If you had a fragile ball of flesh that screamed at all hours of the night, would you like some paid time off, away from your work? That’s right, we’re talking about paid parental leave. At the moment, the Fair Work Commission has stated that the primary carer of a newborn or a newly adopted child can get 18 weeks of paid parental leave, while their partner only gets two weeks. But surely someone’s partner should get more than a school holiday’s worth of time to enjoy the miracle of life, right?

Well, Labor is considering helping these folks out by giving them 20 weeks of parental leave. The latest Minister for Social Services, Amanda Rishworth, told The Australian that such a deal might be on the table as this legislation is currently under review. 

“Society has changed,” Rishworth said. “A lot more men do want to play a role. And a lot of men do say they want to be the primary caregiver for some period of time.”

Moreover, this move might actually be welcomed by the Liberals and the corporate sector. The Liberals will potentially support this idea, because it was originally their proposal and was even once budgeted. The corporate sector may also like it, as some places have already beaten the government to the punch and offered its employees more comprehensive parental leave packages than them.

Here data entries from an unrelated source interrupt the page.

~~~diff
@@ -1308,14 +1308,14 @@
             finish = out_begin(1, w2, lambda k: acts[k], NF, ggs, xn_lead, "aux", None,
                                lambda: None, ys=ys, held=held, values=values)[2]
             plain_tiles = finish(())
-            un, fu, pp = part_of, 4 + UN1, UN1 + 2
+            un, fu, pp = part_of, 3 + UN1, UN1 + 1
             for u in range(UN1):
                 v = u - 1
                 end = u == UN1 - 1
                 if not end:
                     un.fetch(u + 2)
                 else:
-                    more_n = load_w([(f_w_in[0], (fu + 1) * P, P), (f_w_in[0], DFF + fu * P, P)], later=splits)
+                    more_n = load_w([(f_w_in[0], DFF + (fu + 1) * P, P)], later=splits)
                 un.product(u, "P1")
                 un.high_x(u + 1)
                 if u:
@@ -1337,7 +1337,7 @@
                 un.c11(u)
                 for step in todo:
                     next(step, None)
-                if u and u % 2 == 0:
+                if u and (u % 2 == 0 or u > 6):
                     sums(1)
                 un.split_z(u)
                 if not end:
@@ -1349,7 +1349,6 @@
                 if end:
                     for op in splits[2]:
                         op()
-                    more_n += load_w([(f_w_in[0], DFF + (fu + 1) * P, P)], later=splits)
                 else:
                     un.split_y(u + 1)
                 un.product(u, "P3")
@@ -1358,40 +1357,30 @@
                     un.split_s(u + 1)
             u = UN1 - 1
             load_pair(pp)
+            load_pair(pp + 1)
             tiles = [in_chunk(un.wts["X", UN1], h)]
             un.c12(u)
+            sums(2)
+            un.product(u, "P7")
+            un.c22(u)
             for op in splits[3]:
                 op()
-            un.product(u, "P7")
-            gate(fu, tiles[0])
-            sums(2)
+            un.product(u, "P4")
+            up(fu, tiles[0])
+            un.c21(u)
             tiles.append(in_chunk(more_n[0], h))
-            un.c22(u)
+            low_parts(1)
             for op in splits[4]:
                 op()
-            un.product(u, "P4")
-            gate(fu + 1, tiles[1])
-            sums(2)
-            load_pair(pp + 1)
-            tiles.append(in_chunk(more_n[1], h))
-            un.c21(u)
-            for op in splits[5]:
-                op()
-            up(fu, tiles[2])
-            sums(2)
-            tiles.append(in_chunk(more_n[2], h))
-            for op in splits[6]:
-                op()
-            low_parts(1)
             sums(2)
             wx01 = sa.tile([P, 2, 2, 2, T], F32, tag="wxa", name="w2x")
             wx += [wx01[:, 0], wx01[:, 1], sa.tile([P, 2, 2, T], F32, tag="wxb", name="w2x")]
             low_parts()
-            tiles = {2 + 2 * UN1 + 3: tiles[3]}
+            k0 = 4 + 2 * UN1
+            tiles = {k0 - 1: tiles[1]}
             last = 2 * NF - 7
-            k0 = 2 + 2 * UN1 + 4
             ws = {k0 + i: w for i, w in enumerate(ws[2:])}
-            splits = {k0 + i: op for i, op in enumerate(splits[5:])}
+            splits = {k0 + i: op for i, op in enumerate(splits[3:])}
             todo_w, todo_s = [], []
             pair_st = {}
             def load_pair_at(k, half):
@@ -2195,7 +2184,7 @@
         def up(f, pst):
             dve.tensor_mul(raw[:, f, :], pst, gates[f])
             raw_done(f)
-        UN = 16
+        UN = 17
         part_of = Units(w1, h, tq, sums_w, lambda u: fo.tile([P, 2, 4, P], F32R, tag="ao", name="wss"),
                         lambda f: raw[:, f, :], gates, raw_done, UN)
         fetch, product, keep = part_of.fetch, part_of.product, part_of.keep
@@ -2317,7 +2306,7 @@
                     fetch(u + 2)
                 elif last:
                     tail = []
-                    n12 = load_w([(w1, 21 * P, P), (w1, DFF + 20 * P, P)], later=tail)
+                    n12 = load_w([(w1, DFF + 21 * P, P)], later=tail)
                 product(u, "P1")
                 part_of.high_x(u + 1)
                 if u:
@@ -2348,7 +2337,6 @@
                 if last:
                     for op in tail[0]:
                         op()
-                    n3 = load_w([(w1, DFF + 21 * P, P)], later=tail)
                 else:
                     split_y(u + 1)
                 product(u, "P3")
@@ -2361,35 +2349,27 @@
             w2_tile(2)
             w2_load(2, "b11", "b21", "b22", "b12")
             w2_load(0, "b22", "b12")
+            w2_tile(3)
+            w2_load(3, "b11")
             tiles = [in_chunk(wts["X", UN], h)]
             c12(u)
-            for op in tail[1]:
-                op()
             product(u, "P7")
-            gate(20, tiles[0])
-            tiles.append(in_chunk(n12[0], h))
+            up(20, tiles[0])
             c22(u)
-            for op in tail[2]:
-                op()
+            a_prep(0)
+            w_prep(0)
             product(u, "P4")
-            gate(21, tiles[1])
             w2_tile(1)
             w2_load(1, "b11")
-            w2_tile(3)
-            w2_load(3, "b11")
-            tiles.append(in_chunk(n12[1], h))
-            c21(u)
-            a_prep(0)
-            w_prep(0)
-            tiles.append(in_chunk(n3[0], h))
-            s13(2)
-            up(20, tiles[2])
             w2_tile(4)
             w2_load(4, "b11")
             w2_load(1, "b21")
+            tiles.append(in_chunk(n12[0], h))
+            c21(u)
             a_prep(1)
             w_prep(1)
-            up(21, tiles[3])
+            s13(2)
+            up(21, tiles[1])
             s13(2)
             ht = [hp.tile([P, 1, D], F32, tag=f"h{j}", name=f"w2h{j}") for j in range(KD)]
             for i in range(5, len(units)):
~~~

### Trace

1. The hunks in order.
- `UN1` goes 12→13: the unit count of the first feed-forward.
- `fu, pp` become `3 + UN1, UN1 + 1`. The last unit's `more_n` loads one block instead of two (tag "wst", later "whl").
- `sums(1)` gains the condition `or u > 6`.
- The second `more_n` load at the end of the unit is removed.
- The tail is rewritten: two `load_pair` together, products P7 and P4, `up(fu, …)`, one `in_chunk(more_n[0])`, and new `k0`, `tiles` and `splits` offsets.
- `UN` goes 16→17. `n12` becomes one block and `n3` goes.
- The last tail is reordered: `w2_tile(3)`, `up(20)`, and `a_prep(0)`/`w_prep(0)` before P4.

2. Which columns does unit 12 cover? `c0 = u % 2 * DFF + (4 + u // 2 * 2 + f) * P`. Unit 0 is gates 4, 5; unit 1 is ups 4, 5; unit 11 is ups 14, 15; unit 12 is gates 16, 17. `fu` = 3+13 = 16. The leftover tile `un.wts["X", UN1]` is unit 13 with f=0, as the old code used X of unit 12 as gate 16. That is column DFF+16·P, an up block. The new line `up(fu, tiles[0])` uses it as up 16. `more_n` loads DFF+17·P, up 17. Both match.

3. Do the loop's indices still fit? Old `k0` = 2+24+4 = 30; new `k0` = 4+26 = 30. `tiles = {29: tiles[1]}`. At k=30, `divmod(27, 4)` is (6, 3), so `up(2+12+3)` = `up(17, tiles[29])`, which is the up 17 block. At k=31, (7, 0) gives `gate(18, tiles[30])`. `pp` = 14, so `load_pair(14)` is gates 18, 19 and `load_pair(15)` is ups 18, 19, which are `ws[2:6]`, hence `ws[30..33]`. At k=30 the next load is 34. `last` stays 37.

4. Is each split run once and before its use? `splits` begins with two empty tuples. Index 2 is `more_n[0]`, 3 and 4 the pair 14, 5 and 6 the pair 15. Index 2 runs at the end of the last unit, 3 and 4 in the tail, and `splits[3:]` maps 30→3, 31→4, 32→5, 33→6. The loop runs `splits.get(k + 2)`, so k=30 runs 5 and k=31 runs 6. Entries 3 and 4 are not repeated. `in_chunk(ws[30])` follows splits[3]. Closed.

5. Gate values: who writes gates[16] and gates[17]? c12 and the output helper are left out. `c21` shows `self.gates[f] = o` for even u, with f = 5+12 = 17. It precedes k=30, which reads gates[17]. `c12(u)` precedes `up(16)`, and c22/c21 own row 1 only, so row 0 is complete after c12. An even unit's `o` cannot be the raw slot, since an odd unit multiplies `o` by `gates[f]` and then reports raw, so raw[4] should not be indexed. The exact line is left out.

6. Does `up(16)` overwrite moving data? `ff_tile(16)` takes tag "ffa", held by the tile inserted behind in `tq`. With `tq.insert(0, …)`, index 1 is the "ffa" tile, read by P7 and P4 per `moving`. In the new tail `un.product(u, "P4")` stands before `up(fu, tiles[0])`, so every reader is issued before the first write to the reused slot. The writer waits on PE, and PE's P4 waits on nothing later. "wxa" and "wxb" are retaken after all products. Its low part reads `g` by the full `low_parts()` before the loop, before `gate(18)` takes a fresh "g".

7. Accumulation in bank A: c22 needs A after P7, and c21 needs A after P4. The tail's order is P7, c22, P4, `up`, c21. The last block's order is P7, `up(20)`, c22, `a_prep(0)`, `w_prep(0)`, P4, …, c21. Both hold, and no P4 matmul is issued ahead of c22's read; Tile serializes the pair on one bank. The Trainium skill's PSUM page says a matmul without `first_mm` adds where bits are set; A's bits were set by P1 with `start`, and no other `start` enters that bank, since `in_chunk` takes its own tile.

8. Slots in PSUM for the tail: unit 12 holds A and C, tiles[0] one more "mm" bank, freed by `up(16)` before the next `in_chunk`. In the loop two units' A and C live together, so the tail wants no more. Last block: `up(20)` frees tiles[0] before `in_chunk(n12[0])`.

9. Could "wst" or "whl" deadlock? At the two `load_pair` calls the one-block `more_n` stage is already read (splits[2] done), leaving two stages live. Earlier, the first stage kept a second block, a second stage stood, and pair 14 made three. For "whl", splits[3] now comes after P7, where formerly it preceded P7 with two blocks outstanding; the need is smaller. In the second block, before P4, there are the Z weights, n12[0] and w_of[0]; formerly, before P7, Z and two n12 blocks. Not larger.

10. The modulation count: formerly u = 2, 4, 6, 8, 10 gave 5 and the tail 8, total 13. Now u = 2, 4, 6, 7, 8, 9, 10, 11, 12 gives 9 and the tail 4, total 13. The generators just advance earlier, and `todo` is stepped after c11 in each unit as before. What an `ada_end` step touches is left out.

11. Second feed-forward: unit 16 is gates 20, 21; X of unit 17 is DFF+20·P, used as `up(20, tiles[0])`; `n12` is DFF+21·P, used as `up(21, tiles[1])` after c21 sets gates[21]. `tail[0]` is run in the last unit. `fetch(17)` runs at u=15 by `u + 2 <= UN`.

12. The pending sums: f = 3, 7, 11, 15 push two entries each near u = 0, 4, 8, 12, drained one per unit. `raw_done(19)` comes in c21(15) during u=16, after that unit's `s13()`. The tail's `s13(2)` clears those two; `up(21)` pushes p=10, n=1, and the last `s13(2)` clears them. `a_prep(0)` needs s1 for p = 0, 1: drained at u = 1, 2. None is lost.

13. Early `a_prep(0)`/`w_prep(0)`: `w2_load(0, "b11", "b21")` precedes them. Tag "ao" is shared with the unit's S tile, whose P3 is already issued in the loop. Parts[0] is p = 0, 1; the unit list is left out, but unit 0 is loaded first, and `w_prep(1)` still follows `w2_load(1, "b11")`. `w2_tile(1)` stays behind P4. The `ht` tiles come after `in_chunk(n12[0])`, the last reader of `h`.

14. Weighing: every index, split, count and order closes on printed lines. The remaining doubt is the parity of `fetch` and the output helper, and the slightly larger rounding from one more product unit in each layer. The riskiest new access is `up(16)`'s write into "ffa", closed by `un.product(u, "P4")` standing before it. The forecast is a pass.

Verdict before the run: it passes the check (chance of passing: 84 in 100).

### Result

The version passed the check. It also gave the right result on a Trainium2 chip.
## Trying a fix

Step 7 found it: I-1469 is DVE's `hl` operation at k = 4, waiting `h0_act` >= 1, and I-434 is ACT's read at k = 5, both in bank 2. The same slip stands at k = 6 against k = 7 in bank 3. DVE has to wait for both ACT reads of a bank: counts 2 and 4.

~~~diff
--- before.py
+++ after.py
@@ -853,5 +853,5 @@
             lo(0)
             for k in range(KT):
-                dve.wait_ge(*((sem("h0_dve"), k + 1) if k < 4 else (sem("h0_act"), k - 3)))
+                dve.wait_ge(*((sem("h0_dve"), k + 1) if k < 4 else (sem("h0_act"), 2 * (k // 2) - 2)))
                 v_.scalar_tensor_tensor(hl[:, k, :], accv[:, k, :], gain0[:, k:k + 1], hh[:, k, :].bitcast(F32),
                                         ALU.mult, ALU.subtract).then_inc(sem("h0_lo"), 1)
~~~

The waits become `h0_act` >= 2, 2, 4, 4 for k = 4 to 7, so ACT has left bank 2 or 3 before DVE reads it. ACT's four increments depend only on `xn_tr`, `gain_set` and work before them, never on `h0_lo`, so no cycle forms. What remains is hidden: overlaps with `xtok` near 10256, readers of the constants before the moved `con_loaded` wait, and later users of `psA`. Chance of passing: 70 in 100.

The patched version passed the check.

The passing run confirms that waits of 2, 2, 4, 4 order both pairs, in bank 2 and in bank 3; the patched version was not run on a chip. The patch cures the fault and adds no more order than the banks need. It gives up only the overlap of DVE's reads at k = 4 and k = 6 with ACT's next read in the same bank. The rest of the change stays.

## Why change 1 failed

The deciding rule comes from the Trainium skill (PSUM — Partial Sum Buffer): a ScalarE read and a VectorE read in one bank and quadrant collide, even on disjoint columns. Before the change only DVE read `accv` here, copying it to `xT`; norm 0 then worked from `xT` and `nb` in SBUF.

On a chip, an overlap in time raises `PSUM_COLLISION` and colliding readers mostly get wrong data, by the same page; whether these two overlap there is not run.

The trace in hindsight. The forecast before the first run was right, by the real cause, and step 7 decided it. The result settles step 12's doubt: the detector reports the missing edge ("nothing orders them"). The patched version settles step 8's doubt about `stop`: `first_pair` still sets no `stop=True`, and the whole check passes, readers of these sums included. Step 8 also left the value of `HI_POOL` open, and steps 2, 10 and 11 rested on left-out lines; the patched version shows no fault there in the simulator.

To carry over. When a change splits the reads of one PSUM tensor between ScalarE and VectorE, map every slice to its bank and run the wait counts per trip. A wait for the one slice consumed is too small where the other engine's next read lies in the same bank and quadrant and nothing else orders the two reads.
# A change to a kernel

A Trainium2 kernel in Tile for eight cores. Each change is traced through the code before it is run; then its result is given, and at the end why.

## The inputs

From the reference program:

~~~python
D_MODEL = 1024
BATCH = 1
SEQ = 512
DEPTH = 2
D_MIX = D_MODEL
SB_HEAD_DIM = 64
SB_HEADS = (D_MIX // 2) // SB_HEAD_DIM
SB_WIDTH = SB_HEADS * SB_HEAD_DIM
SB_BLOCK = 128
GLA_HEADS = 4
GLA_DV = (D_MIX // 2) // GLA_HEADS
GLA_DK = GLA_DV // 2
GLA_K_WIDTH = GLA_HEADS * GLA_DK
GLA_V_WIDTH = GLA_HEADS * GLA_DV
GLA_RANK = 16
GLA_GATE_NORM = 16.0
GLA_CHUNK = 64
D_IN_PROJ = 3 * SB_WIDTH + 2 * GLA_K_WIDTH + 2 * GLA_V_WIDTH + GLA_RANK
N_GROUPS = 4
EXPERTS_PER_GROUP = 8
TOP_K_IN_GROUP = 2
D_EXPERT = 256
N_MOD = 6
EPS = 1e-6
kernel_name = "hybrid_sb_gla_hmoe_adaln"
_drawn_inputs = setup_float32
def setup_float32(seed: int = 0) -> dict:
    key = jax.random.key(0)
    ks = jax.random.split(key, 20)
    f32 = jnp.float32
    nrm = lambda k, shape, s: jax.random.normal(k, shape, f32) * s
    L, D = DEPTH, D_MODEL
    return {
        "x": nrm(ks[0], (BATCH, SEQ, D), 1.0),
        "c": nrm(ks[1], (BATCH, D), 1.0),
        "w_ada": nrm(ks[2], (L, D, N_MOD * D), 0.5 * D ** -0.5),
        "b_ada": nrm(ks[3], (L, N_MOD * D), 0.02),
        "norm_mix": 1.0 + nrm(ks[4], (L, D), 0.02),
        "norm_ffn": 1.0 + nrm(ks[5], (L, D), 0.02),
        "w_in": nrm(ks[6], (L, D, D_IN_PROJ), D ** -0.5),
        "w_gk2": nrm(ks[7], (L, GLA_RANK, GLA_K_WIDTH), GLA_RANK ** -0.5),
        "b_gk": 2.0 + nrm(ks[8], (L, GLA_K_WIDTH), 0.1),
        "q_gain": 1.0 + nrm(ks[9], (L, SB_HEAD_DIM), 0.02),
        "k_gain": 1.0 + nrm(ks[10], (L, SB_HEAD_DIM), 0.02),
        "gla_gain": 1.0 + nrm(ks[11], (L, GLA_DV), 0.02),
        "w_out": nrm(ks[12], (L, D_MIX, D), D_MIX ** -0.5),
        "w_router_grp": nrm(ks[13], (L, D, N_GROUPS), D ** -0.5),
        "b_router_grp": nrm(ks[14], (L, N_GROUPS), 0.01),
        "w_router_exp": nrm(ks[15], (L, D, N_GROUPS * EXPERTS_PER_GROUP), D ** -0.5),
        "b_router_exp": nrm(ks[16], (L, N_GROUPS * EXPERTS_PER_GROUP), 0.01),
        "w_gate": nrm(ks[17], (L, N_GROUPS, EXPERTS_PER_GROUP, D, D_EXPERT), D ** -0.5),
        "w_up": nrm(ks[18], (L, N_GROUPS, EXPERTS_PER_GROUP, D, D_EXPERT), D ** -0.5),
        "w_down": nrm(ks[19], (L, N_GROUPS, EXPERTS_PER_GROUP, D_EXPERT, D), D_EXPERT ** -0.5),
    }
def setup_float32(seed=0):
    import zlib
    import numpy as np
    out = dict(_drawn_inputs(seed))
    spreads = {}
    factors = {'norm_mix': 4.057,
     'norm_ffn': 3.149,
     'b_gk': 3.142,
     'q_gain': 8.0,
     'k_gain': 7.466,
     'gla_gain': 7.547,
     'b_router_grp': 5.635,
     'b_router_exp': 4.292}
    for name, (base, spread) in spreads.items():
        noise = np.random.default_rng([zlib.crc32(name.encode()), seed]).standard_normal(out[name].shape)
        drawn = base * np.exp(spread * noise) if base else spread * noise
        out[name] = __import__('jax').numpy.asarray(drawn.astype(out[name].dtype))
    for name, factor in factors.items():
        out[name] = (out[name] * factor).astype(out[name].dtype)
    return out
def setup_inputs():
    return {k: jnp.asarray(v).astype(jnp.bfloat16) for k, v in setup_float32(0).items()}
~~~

Related: These Are the Best Countries for Parental Leave and Family Financial Support 

Related: Why Do Australian Dads Feel Uncomfortable Taking Paternity Leave?

The current paid parental leave system has recently come under criticism. The Guardian’s Rhiannon Lucy Cosslett went hard after this policy on June 20. She did this after her husband was able to take four months off from his work to help her take care of their newborn child.

She wrote: “He fed me, when I was struggling to feed the child, and sat in on more breastfeeding consultations than anyone should have to. He fed the baby, too, from bottles, right from the beginning… All dads should have this.”

Hopefully, if this 20-week plan comes to fruition, the primary carer policy will be bumped up by another two weeks, so both schemes are equal. After all, every parent deserves enough time with their children.